• Required work: Where the records below have a line with "both", that line is to be copied.
++++++++++
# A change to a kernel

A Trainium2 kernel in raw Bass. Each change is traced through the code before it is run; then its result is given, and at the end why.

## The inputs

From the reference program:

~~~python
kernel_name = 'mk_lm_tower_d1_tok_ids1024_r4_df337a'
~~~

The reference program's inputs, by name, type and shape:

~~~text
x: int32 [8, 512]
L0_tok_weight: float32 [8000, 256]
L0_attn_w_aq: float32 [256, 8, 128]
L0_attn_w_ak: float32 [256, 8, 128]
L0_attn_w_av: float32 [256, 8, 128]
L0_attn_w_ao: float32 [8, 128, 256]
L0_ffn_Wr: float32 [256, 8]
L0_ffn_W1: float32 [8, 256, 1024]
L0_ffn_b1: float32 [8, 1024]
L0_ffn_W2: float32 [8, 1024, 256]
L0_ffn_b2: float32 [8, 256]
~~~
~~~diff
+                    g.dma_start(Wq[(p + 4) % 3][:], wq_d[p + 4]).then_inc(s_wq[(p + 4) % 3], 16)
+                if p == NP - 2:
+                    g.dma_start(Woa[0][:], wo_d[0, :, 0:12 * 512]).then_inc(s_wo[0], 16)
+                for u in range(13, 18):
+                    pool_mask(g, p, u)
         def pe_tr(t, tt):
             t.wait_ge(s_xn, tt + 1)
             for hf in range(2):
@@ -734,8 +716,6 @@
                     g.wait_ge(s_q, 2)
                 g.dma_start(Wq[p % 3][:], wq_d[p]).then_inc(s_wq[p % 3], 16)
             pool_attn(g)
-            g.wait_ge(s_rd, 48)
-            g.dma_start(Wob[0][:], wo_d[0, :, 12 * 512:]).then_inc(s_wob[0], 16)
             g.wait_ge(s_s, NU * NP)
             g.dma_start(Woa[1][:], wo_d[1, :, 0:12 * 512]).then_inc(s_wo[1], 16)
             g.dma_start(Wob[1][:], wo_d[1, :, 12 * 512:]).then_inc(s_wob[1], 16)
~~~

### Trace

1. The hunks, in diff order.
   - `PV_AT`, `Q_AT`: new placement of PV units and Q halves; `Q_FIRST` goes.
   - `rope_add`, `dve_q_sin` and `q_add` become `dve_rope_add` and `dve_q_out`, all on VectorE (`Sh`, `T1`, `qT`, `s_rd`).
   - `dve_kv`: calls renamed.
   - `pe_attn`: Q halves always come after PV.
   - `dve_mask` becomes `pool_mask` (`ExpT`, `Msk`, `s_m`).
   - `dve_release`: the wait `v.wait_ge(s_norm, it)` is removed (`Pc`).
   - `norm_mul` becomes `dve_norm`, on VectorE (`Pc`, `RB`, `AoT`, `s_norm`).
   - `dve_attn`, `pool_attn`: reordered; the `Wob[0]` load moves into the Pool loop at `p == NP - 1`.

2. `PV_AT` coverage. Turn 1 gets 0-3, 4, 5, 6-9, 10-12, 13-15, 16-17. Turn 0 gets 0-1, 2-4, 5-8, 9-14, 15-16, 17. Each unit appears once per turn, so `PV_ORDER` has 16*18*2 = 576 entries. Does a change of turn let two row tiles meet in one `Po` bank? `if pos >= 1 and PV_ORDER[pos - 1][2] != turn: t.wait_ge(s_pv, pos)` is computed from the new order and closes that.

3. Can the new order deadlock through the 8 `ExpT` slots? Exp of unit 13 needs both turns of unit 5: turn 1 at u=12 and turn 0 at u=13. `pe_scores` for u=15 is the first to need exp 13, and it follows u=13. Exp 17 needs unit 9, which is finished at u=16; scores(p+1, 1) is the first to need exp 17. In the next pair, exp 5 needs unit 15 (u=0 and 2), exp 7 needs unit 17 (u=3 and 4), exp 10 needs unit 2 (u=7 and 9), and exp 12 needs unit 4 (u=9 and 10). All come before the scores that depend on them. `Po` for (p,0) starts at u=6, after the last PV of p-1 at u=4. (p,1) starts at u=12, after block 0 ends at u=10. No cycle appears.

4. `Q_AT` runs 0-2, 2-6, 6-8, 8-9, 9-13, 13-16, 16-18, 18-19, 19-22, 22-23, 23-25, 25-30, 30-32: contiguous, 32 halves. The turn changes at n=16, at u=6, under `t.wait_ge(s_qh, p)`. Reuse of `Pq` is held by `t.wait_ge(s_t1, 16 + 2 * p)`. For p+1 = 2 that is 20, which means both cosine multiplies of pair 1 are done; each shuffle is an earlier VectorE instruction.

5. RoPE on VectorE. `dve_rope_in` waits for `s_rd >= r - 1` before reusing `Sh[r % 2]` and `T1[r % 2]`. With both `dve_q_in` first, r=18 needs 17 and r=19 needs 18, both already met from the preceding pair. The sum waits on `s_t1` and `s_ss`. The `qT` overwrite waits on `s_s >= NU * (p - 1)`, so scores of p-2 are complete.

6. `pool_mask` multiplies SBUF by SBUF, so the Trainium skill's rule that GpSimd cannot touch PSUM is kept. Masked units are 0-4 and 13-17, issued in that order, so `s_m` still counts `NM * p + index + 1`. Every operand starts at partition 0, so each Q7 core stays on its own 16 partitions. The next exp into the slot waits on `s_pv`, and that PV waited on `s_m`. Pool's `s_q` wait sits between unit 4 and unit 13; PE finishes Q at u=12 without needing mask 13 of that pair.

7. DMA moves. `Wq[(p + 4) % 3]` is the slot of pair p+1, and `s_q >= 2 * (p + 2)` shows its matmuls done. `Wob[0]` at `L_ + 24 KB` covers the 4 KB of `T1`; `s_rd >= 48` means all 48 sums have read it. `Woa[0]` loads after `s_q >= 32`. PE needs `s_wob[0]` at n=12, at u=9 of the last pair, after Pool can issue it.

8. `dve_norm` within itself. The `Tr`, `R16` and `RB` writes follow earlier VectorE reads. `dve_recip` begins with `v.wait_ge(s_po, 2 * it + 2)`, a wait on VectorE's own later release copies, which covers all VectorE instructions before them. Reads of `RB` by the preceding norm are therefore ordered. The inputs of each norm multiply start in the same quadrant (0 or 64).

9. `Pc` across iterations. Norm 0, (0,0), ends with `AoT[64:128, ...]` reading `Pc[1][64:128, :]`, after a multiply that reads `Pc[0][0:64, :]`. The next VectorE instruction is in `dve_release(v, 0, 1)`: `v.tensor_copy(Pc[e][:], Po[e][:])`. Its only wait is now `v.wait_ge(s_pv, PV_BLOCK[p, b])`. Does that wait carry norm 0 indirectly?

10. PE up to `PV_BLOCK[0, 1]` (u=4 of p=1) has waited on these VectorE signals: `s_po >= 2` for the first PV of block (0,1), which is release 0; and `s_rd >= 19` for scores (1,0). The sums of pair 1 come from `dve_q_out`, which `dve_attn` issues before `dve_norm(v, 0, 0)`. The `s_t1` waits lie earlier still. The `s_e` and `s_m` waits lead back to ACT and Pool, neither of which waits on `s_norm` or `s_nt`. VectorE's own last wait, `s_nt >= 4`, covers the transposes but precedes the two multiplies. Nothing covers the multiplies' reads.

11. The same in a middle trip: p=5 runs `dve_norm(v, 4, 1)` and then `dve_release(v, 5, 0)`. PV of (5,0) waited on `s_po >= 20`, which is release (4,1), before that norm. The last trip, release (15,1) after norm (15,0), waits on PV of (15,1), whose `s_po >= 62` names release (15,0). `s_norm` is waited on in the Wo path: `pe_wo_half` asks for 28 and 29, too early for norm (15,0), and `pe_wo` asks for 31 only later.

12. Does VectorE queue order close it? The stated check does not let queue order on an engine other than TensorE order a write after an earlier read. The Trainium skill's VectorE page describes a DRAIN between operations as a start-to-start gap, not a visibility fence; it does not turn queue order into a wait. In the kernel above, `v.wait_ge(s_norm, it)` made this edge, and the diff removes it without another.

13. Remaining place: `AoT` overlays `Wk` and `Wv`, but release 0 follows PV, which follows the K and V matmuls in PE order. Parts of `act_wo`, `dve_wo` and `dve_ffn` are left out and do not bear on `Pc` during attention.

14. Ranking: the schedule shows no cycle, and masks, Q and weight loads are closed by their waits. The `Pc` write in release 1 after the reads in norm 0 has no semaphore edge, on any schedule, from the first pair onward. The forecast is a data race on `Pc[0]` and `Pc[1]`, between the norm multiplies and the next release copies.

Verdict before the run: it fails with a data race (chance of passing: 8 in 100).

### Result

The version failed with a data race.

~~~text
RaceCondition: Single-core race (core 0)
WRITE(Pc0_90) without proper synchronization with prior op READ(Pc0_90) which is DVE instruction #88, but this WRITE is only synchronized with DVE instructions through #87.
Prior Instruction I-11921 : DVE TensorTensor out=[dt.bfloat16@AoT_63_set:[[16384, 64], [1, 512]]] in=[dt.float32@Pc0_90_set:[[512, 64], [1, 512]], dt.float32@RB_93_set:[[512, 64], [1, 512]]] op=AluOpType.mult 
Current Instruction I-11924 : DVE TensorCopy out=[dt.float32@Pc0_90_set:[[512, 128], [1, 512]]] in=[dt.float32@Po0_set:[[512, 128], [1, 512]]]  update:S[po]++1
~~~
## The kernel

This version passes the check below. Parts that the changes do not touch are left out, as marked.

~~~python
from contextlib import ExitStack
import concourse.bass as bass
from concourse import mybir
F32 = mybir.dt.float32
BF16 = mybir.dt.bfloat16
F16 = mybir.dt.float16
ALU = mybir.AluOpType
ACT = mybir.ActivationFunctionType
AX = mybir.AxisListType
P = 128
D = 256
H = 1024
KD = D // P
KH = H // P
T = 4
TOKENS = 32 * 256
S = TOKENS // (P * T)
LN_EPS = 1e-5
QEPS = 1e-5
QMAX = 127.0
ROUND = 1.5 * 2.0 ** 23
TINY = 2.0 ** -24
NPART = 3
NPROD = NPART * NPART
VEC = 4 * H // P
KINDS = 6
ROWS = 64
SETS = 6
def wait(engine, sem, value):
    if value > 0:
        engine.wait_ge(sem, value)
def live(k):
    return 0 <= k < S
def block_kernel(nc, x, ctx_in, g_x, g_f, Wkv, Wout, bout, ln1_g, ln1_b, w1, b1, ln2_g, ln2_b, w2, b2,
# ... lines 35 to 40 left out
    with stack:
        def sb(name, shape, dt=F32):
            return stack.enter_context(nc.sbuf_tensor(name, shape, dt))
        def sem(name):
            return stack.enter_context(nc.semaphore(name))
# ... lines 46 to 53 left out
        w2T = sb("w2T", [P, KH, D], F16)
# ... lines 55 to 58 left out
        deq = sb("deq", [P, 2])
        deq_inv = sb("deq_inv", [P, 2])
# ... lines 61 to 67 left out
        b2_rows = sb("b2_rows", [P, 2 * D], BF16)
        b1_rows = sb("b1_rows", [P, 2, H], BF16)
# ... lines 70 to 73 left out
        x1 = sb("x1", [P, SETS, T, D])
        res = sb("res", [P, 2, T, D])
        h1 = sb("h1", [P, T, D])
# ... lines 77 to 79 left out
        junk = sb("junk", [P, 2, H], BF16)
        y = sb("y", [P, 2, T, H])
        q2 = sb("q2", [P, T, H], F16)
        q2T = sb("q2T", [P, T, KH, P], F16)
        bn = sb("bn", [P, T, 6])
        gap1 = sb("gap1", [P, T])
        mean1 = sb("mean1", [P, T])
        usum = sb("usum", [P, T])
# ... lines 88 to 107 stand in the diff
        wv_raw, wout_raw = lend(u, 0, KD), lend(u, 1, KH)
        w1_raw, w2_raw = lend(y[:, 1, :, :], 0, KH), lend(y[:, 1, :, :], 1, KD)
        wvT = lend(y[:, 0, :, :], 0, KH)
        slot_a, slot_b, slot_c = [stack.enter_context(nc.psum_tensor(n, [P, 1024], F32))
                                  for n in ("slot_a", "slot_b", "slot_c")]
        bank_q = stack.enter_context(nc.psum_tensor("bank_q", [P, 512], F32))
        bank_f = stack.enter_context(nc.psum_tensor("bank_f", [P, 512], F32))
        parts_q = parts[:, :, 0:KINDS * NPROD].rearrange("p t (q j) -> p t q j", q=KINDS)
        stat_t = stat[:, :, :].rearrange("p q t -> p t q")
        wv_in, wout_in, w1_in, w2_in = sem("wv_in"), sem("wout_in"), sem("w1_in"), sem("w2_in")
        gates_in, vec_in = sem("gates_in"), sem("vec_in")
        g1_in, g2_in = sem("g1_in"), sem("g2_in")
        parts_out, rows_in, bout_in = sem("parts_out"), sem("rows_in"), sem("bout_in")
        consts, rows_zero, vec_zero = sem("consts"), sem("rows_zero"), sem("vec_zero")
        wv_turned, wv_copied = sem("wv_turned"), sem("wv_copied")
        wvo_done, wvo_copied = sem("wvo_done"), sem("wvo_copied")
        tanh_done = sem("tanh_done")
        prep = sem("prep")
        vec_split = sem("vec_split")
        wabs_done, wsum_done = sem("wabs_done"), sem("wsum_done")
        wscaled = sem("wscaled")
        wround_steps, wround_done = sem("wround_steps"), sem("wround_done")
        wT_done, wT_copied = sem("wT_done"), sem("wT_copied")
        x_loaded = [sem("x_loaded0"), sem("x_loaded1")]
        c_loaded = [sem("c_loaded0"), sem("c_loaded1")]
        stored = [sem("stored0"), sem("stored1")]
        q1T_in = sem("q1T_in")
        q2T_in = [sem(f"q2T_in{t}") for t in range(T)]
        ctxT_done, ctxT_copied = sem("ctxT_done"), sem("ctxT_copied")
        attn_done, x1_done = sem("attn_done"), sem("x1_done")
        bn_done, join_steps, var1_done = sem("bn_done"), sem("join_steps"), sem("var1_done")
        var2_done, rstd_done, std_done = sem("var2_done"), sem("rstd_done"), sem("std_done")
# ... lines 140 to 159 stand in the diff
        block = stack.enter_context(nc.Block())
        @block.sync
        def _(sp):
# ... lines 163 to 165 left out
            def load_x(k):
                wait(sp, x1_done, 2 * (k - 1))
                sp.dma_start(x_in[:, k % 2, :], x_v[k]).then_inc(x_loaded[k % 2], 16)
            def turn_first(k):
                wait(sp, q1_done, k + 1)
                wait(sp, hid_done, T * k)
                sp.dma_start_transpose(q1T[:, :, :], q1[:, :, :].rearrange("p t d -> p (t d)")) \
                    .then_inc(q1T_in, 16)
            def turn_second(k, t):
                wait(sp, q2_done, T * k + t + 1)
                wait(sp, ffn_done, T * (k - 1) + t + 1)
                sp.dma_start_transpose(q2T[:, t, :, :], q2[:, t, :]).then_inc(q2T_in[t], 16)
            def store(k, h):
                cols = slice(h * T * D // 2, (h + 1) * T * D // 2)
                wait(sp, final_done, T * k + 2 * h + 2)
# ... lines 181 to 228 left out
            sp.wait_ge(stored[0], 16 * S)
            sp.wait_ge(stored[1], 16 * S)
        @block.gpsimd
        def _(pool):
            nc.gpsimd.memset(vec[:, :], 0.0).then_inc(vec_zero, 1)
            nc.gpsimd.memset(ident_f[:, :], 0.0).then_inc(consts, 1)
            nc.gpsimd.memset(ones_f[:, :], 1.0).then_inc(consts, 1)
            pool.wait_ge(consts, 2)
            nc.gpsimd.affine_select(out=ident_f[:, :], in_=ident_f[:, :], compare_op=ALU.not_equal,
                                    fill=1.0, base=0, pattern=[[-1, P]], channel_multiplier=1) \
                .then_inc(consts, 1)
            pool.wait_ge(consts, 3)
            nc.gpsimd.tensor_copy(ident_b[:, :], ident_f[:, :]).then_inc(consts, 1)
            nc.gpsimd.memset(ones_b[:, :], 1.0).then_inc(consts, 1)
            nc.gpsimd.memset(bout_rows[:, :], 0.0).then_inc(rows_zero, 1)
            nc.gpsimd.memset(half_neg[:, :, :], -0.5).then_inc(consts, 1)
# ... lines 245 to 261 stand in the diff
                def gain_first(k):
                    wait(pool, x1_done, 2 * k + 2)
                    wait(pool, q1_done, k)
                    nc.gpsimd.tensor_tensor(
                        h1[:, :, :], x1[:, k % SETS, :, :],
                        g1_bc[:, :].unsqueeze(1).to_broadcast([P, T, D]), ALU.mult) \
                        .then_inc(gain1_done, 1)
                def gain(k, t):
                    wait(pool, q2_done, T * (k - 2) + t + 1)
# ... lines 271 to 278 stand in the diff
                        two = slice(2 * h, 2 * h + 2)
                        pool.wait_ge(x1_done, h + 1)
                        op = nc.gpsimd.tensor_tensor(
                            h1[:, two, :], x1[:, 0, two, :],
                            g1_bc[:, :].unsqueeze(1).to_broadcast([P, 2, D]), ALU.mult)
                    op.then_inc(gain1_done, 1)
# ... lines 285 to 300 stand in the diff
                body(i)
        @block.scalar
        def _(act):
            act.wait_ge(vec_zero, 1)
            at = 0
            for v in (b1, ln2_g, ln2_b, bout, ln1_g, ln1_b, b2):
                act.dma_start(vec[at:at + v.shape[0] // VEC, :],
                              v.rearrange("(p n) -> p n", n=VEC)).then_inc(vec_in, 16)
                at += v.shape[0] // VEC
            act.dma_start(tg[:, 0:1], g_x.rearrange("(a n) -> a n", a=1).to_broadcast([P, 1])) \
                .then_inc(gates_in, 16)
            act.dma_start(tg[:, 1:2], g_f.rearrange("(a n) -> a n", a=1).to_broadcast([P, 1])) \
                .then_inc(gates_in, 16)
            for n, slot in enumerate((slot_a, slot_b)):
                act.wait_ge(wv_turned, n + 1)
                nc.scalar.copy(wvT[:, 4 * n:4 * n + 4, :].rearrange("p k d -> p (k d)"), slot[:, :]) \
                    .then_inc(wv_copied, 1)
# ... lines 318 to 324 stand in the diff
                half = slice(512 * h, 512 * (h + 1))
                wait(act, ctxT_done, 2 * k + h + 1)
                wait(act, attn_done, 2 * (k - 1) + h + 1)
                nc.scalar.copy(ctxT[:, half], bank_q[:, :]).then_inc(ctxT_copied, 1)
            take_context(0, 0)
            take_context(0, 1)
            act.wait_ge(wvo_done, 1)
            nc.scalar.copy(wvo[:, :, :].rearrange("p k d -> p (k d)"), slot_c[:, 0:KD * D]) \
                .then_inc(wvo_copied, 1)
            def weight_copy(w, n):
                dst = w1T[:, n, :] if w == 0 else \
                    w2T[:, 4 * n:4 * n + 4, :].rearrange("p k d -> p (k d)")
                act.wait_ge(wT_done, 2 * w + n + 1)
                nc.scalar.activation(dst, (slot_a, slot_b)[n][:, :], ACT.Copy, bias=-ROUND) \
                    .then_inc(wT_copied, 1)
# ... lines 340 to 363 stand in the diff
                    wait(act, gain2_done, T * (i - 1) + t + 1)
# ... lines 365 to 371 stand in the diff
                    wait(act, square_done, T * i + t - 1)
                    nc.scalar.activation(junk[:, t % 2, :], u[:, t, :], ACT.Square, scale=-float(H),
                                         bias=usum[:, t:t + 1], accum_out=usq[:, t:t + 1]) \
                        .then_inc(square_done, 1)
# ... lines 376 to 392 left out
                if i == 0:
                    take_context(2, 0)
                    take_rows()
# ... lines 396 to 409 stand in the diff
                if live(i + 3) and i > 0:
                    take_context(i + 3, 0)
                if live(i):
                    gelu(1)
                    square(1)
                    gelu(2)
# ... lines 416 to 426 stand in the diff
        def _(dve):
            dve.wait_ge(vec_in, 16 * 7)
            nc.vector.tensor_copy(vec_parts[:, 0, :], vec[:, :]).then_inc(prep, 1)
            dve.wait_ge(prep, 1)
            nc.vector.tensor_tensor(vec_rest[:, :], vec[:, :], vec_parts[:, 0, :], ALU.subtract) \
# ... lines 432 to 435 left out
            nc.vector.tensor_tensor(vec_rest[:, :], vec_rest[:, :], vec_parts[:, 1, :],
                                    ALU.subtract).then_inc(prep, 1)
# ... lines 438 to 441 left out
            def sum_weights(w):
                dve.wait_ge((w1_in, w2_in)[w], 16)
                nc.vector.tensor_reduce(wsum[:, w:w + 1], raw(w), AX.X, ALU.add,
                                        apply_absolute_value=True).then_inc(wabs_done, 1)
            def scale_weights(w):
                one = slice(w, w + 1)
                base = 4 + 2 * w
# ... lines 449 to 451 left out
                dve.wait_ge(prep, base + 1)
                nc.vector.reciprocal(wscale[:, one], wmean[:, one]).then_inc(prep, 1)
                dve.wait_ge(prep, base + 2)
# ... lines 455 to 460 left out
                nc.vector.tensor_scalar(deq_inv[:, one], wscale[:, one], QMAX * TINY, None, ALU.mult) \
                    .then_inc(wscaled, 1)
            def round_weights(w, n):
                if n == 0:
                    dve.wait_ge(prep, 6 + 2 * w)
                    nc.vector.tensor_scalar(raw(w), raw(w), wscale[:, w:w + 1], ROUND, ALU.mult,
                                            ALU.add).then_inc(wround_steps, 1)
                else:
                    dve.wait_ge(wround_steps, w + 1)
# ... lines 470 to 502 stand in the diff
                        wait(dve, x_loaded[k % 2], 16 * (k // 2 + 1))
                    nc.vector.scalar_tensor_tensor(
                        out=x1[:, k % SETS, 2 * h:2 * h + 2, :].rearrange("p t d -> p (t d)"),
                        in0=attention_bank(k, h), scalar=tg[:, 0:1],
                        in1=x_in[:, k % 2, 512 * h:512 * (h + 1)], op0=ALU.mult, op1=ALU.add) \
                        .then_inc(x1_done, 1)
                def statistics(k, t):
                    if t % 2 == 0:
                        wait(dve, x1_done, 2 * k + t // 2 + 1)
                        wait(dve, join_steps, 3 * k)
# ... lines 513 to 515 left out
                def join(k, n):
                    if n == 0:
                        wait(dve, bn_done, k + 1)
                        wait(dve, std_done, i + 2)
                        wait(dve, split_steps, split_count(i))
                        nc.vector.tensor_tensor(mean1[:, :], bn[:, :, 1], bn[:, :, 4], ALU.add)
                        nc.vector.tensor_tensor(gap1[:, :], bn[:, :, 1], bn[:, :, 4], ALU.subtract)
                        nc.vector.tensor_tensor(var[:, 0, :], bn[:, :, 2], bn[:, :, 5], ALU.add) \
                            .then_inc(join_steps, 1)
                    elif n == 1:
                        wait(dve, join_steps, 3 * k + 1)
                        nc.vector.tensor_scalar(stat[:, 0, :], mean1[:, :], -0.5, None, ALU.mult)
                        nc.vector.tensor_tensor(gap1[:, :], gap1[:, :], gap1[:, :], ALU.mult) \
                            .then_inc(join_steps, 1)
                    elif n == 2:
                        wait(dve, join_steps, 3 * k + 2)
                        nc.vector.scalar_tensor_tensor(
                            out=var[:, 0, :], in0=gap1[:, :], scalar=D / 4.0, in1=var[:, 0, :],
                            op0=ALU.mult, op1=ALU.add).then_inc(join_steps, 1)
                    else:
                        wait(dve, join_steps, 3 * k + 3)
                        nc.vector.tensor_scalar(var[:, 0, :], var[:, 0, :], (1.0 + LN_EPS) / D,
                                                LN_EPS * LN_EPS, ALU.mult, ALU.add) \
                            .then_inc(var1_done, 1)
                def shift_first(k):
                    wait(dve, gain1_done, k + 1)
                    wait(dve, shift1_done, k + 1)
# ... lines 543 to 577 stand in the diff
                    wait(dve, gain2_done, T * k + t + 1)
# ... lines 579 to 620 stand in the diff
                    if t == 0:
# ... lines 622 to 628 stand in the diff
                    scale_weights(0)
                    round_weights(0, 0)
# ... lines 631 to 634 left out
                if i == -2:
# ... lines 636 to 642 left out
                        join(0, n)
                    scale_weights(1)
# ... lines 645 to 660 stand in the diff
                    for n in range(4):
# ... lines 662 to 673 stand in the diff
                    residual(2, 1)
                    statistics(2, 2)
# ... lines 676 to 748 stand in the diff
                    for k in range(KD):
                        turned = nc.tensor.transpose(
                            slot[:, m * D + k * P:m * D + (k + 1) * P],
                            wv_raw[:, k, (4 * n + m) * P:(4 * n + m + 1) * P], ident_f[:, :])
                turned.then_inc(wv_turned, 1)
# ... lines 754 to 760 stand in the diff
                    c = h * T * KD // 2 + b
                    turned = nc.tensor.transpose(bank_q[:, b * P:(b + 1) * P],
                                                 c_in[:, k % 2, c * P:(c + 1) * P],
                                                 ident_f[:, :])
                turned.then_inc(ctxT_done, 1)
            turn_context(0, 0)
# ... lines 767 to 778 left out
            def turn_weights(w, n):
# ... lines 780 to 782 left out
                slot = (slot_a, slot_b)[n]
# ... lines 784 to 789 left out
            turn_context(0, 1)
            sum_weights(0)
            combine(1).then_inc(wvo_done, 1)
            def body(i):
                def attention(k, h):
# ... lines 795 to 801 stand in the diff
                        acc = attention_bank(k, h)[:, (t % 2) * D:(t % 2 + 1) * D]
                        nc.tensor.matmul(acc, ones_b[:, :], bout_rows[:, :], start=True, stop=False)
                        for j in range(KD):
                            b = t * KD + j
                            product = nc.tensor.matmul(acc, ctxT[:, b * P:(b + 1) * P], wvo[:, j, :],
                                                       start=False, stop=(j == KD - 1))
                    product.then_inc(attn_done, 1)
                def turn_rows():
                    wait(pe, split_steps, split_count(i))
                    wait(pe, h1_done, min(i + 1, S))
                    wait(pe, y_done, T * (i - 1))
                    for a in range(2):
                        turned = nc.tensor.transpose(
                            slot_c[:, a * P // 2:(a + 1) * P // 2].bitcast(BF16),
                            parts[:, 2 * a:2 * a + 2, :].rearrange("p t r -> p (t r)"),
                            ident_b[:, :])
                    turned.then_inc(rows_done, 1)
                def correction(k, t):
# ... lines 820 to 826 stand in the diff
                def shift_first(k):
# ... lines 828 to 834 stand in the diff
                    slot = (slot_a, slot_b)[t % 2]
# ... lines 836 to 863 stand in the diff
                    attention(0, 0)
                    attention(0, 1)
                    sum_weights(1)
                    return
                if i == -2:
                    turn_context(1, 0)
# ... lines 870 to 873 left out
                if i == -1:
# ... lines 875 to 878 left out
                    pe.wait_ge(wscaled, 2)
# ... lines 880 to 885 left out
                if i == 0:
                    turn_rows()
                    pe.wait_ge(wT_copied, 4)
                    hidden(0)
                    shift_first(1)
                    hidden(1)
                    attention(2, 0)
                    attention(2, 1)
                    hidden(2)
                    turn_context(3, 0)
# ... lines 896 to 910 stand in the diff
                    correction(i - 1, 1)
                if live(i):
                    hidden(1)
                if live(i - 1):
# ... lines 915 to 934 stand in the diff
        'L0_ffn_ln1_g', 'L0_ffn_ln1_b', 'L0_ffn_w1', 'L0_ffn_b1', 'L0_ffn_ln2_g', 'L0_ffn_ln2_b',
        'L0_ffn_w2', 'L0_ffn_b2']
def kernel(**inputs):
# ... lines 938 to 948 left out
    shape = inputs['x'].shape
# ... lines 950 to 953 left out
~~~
++++++++++
• Response to the task:
3. Can the new order deadlock through the 8 `ExpT` slots? Exp of unit 13 needs both turns of unit 5: turn 1 at u=12 and turn 0 at u=13. `pe_scores` for u=15 is the first to need exp 13, and it follows u=13. Exp 17 needs unit 9, which is finished at u=16; scores(p+1, 1) is the first to need exp 17. In the next pair, exp 5 needs unit 15 (u=0 and 2), exp 7 needs unit 17 (u=3 and 4), exp 10 needs unit 2 (u=7 and 9), and exp 12 needs unit 4 (u=9 and 10). All come before the scores that depend on them. `Po` for (p,0) starts at u=6, after the last PV of p-1 at u=4. (p,1) starts at u=12, after block 0 ends at u=10. No cycle appears.
4. `Q_AT` runs 0-2, 2-6, 6-8, 8-9, 9-13, 13-16, 16-18, 18-19, 19-22, 22-23, 23-25, 25-30, 30-32: contiguous, 32 halves. The turn changes at n=16, at u=6, under `t.wait_ge(s_qh, p)`. Reuse of `Pq` is held by `t.wait_ge(s_t1, 16 + 2 * p)`. For p+1 = 2 that is 20, which means both cosine multiplies of pair 1 are done; each shuffle is an earlier VectorE instruction.
5. RoPE on VectorE. `dve_rope_in` waits for `s_rd >= r - 1` before reusing `Sh[r % 2]` and `T1[r % 2]`. With both `dve_q_in` first, r=18 needs 17 and r=19 needs 18, both already met from the preceding pair. The sum waits on `s_t1` and `s_ss`. The `qT` overwrite waits on `s_s >= NU * (p - 1)`, so scores of p-2 are complete.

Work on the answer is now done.